SUPPLIED MATERIAL:
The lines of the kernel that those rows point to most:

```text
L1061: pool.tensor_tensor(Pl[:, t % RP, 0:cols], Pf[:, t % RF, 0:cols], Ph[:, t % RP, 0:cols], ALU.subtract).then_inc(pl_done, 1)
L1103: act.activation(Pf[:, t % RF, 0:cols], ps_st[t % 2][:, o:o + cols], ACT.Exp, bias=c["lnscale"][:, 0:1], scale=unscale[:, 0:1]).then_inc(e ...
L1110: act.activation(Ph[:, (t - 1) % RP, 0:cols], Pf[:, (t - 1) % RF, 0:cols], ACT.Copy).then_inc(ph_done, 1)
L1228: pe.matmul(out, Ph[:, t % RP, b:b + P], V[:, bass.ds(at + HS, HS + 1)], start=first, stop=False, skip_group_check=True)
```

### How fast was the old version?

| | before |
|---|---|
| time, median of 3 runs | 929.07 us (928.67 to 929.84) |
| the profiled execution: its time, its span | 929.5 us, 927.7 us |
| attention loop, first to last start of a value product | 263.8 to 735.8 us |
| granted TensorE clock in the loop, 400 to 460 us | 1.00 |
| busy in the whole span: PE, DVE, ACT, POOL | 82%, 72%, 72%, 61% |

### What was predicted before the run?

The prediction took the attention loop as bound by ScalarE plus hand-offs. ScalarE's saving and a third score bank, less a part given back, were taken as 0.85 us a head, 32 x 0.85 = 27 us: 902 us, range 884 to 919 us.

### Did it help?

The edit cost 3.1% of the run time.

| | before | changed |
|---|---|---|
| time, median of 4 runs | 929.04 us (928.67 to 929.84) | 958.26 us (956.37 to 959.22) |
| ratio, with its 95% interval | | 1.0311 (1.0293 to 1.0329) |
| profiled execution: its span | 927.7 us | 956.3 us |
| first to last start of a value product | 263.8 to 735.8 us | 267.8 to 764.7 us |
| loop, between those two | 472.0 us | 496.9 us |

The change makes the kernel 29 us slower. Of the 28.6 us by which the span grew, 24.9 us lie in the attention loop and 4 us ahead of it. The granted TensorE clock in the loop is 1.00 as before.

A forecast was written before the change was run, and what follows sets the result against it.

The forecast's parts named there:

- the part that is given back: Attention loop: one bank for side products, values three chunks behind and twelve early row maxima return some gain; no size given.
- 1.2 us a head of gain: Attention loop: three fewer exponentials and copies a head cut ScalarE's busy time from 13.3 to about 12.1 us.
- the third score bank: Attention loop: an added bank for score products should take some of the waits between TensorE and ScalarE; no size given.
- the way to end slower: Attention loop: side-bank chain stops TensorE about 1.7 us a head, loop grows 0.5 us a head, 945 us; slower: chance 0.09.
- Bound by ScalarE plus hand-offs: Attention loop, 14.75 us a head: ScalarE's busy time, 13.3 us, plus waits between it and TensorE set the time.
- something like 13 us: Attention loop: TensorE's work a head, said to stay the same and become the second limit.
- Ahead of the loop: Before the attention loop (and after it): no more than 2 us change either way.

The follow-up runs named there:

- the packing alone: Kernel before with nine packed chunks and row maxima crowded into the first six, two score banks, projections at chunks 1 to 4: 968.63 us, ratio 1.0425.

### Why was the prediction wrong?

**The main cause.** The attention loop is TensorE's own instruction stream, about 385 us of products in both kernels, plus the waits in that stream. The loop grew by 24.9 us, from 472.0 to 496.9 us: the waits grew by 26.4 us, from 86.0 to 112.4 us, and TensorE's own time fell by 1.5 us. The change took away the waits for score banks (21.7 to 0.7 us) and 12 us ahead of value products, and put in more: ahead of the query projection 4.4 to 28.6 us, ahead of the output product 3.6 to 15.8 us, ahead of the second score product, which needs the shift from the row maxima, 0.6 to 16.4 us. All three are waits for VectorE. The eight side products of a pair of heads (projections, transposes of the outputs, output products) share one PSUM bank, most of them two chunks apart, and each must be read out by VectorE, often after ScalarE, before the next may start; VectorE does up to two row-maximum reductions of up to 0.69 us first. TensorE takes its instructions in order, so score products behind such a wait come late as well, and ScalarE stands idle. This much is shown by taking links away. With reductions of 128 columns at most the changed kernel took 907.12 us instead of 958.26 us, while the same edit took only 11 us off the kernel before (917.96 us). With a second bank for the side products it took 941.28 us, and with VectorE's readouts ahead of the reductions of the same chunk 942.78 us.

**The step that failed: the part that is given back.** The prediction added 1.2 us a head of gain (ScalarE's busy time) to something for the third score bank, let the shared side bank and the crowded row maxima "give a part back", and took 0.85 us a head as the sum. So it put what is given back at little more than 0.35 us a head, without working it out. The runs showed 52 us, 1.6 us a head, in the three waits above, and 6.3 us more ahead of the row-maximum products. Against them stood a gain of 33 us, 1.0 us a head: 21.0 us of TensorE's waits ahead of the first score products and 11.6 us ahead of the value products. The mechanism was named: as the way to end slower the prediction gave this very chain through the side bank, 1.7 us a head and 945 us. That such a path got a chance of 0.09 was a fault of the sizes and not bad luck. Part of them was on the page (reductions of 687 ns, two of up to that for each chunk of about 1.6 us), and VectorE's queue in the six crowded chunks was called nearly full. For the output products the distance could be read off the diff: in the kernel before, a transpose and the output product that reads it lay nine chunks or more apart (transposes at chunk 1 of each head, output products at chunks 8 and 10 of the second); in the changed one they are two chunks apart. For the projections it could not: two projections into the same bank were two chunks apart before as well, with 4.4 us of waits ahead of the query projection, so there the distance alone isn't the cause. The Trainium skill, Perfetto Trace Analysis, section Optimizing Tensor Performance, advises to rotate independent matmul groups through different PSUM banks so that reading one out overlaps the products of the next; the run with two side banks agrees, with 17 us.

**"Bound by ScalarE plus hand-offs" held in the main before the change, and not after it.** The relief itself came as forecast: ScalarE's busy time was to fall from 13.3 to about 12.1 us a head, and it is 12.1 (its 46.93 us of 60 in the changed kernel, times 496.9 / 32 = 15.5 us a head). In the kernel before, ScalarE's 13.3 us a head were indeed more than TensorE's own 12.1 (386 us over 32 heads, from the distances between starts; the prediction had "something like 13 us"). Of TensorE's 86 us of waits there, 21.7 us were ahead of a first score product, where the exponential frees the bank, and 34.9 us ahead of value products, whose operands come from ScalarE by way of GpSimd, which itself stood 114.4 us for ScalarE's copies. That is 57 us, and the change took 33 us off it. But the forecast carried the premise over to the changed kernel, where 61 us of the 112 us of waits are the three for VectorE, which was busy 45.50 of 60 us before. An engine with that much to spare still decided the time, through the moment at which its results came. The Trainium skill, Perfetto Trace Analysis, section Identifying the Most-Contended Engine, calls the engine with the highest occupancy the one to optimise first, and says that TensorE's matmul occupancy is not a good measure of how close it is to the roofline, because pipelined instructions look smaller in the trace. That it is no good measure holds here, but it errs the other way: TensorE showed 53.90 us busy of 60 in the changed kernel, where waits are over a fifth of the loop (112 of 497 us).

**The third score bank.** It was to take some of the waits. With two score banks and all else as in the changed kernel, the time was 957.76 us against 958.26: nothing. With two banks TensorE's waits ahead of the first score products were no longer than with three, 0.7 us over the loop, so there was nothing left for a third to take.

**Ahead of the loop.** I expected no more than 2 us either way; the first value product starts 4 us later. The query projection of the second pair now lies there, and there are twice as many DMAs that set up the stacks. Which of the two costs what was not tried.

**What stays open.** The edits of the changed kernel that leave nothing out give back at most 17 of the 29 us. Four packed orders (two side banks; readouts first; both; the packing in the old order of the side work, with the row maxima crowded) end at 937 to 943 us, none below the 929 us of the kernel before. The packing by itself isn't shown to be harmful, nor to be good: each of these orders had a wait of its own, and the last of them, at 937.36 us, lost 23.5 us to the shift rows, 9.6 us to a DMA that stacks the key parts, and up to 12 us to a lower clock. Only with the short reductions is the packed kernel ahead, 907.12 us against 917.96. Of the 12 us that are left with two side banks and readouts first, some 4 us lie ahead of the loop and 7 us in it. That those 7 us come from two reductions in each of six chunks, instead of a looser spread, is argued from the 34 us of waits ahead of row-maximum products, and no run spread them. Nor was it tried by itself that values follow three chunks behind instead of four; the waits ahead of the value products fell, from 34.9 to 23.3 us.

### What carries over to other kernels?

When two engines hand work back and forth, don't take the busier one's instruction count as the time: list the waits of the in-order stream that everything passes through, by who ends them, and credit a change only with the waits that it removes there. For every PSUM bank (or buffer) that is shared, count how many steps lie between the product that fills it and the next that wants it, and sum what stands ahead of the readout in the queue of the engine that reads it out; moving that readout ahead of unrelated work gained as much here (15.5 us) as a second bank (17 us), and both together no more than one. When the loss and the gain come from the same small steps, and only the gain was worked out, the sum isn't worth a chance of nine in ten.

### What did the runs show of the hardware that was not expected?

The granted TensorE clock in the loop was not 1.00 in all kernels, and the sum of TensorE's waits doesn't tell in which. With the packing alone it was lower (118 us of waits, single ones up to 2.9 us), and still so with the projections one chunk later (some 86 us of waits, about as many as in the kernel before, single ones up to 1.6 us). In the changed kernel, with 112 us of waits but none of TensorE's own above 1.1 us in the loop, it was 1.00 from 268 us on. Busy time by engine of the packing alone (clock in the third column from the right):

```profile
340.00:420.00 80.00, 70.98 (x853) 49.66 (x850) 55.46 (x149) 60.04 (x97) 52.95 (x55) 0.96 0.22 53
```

HOW TO COMPLETE THIS TASK:
Read each line of the material, and wherever the word "profiled" turns up, copy that line.

ANSWER BELOW:
| the profiled execution: its time, its span | 929.5 us, 927.7 us |
| profiled execution: its span | 927.7 us | 956.3 us |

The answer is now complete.